TASK TO COMPLETE:
If a line in the entries contains the word "already", list it.

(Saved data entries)
Start of Block

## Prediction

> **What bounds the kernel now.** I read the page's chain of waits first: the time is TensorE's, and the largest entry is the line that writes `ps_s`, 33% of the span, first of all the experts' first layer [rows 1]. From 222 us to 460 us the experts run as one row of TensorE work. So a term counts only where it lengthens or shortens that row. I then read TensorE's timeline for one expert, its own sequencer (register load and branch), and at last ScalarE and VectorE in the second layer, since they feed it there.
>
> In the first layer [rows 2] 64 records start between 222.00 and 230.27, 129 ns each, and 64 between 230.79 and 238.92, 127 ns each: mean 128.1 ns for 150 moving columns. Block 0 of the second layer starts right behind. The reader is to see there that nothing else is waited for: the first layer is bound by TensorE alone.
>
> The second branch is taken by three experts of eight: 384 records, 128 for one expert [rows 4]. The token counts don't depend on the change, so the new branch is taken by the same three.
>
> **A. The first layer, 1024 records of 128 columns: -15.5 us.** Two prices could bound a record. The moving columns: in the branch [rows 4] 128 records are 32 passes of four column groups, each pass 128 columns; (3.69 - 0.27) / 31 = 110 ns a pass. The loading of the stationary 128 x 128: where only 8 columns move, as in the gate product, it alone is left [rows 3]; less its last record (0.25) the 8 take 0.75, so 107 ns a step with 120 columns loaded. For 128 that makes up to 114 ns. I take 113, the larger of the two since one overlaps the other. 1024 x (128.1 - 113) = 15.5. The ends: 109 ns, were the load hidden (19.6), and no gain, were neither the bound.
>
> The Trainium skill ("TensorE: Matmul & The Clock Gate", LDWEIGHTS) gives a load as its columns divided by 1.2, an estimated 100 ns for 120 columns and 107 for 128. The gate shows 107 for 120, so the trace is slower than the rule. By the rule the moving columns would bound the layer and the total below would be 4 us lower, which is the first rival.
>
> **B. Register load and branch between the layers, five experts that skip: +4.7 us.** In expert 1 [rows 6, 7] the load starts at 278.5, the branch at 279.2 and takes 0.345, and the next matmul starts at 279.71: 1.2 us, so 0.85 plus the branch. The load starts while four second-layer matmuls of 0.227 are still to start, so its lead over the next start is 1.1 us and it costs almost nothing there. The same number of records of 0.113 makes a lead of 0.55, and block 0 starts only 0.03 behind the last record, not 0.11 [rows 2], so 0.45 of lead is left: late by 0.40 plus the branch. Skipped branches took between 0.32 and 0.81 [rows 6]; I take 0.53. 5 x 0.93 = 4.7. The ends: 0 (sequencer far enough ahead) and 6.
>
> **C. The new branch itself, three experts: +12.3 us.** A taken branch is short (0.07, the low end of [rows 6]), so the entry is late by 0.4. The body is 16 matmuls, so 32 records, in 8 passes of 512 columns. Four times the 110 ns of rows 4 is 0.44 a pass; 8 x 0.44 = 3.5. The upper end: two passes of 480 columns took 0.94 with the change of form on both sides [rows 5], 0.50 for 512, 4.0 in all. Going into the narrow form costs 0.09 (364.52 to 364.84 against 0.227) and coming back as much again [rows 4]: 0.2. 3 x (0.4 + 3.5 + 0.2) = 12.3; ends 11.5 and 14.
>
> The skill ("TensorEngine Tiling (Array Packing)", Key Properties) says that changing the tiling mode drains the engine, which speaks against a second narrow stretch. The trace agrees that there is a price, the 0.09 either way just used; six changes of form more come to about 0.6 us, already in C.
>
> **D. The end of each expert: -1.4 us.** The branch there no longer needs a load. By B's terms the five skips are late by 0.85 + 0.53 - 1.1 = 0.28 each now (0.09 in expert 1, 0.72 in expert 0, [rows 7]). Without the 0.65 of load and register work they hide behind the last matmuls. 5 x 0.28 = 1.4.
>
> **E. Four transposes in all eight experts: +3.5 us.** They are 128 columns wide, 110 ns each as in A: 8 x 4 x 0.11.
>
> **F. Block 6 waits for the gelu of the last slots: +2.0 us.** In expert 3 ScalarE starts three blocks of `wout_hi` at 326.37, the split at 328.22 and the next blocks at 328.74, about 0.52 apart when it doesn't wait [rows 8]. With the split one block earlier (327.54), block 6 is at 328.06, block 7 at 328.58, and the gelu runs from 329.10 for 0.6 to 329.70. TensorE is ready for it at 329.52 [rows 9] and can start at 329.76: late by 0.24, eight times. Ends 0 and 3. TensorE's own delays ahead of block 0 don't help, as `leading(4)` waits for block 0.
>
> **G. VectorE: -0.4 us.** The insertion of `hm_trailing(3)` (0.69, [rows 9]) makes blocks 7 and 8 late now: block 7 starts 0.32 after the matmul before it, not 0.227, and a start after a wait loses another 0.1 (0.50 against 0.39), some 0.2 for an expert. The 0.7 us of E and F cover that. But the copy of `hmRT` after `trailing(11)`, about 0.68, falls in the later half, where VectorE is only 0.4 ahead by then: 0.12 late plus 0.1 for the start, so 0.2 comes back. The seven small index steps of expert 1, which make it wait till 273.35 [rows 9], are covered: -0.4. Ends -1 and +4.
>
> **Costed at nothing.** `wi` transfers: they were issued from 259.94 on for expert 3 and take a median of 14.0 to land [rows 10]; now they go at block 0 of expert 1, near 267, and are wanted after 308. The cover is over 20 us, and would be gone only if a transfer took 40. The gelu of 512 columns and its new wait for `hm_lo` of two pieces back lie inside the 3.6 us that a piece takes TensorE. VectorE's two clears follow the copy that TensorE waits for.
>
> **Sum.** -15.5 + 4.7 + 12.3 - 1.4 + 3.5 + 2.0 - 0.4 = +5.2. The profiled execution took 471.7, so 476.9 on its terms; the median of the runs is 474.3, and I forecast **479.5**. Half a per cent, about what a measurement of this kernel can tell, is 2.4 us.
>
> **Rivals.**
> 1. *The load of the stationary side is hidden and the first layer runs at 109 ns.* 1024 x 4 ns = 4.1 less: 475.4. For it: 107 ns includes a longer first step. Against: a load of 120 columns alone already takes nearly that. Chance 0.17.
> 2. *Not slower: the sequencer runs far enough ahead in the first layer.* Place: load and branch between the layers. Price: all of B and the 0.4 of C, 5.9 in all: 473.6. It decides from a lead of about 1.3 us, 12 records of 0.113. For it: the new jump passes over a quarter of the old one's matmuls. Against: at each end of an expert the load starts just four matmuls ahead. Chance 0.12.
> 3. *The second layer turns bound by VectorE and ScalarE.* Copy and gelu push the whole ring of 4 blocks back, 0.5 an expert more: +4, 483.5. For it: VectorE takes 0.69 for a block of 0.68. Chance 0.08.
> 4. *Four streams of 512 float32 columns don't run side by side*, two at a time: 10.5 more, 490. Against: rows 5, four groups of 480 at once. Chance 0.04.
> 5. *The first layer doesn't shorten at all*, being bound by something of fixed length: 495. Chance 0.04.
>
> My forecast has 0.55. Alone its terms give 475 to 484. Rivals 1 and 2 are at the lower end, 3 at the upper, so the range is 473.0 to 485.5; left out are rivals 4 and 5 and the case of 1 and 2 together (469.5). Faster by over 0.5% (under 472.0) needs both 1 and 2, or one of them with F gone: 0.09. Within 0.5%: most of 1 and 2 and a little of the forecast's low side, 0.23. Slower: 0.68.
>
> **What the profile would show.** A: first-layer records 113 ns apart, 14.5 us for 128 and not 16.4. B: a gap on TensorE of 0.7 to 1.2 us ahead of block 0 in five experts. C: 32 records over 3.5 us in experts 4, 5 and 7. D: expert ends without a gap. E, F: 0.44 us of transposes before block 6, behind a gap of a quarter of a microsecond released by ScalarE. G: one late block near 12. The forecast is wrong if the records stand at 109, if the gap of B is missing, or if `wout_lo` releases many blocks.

End of Block
Start of Block

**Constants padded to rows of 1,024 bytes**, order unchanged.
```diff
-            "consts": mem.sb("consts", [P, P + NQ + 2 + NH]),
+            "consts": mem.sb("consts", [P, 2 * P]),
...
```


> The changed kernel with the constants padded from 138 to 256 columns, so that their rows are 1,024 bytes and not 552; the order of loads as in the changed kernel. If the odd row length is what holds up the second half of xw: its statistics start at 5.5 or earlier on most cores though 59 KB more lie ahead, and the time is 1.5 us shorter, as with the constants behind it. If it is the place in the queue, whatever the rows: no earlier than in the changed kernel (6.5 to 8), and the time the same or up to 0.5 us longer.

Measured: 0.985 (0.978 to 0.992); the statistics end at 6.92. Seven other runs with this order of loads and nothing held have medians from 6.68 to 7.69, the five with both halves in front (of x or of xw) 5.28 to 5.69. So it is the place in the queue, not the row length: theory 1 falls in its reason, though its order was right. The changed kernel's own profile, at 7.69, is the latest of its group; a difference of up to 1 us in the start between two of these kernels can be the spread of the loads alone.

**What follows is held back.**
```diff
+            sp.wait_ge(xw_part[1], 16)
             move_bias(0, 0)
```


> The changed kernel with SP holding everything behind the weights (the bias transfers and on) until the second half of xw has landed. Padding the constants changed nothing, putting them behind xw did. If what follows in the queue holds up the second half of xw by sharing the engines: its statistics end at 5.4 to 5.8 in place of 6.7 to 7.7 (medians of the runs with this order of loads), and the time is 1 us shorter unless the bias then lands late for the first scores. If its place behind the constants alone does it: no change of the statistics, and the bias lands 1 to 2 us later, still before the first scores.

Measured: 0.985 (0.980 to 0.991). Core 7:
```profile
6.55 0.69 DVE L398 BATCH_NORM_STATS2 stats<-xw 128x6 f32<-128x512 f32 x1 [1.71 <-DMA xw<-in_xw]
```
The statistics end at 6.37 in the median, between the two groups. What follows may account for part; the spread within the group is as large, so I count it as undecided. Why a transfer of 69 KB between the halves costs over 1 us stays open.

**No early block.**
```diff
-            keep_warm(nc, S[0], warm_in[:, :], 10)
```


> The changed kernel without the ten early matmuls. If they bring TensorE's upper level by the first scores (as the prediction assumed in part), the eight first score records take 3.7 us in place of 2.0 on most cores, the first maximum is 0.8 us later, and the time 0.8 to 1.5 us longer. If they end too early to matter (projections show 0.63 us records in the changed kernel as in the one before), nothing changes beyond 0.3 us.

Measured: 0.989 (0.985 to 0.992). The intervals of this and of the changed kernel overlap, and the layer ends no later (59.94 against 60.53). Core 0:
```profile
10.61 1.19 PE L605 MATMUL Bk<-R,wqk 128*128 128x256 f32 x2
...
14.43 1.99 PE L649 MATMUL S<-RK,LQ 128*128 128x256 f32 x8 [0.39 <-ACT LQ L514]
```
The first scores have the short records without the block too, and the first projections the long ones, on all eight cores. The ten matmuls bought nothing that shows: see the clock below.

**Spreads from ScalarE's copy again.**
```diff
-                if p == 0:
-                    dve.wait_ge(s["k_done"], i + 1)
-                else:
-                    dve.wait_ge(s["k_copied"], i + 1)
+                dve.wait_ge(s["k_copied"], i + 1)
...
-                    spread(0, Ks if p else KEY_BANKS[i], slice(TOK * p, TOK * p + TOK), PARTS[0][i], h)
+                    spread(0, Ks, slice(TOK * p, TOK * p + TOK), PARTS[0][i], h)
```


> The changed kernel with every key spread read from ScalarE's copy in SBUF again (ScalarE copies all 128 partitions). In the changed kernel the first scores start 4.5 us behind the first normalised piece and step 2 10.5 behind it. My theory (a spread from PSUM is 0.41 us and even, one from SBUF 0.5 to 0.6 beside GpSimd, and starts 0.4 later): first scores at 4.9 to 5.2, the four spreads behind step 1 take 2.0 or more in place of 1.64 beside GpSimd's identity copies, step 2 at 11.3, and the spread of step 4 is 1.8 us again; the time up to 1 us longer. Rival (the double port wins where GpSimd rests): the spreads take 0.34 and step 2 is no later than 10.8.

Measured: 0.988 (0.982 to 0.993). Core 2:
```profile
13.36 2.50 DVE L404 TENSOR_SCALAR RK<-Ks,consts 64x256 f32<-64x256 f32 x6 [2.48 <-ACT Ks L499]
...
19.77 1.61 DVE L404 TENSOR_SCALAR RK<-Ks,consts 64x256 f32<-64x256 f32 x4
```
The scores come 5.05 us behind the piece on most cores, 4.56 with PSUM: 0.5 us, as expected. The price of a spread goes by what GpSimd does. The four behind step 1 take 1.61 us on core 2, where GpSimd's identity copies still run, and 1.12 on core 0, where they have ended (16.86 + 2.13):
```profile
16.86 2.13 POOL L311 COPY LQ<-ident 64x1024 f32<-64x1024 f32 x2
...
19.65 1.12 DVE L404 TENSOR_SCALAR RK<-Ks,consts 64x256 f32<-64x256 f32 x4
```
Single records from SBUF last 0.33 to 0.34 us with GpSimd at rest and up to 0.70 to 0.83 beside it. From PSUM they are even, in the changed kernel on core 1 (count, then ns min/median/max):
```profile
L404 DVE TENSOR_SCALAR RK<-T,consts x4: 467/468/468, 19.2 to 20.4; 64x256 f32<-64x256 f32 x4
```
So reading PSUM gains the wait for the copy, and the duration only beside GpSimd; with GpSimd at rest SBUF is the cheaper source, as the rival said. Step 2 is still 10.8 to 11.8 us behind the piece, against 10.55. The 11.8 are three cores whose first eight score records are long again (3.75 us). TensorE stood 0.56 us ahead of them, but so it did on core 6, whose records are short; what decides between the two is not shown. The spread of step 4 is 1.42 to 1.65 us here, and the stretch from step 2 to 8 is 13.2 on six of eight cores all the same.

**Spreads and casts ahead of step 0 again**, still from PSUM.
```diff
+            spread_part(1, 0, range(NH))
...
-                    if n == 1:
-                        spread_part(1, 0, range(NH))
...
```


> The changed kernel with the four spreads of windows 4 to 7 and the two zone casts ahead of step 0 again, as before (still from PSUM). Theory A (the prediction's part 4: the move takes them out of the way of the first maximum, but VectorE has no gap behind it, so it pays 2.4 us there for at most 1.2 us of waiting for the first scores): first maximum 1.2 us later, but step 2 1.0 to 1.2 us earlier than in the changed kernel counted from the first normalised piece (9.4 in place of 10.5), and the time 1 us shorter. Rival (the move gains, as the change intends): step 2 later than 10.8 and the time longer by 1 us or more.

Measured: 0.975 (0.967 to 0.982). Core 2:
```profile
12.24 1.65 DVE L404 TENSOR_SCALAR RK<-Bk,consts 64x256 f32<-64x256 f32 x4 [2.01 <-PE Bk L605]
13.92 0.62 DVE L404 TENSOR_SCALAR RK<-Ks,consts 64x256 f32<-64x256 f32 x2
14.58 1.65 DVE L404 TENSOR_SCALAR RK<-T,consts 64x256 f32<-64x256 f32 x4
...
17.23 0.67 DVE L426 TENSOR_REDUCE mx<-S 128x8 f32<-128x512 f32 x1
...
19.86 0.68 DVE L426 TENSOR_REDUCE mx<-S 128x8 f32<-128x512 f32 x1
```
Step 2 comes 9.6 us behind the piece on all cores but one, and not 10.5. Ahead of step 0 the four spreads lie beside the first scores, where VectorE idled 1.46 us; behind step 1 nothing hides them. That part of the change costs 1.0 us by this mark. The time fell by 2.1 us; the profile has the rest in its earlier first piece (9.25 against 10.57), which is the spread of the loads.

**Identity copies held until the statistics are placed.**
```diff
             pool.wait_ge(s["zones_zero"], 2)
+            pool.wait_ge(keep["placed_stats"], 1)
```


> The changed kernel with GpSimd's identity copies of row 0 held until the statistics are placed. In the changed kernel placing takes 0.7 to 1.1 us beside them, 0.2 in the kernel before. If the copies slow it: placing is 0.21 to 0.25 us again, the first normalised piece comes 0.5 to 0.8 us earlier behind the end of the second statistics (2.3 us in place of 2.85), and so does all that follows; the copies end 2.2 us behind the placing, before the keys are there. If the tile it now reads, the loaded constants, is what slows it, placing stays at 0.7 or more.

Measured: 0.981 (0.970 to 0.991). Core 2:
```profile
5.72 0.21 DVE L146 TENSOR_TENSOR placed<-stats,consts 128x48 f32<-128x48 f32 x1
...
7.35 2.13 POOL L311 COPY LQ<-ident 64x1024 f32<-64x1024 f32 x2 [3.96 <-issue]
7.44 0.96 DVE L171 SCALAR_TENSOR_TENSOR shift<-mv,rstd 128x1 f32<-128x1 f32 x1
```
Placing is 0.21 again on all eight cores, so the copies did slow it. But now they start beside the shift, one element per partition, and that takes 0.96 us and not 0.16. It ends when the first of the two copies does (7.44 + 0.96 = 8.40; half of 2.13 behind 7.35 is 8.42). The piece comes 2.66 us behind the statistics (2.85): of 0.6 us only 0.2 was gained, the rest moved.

End of Block

OUTPUT FOR THIS EXERCISE:
> The skill ("TensorEngine Tiling (Array Packing)", Key Properties) says that changing the tiling mode drains the engine, which speaks against a second narrow stretch. The trace agrees that there is a price, the 0.09 either way just used; six changes of form more come to about 0.6 us, already in C.
> 1. *The load of the stationary side is hidden and the first layer runs at 109 ns.* 1024 x 4 ns = 4.1 less: 475.4. For it: 107 ns includes a longer first step. Against: a load of 120 columns alone already takes nearly that. Chance 0.17.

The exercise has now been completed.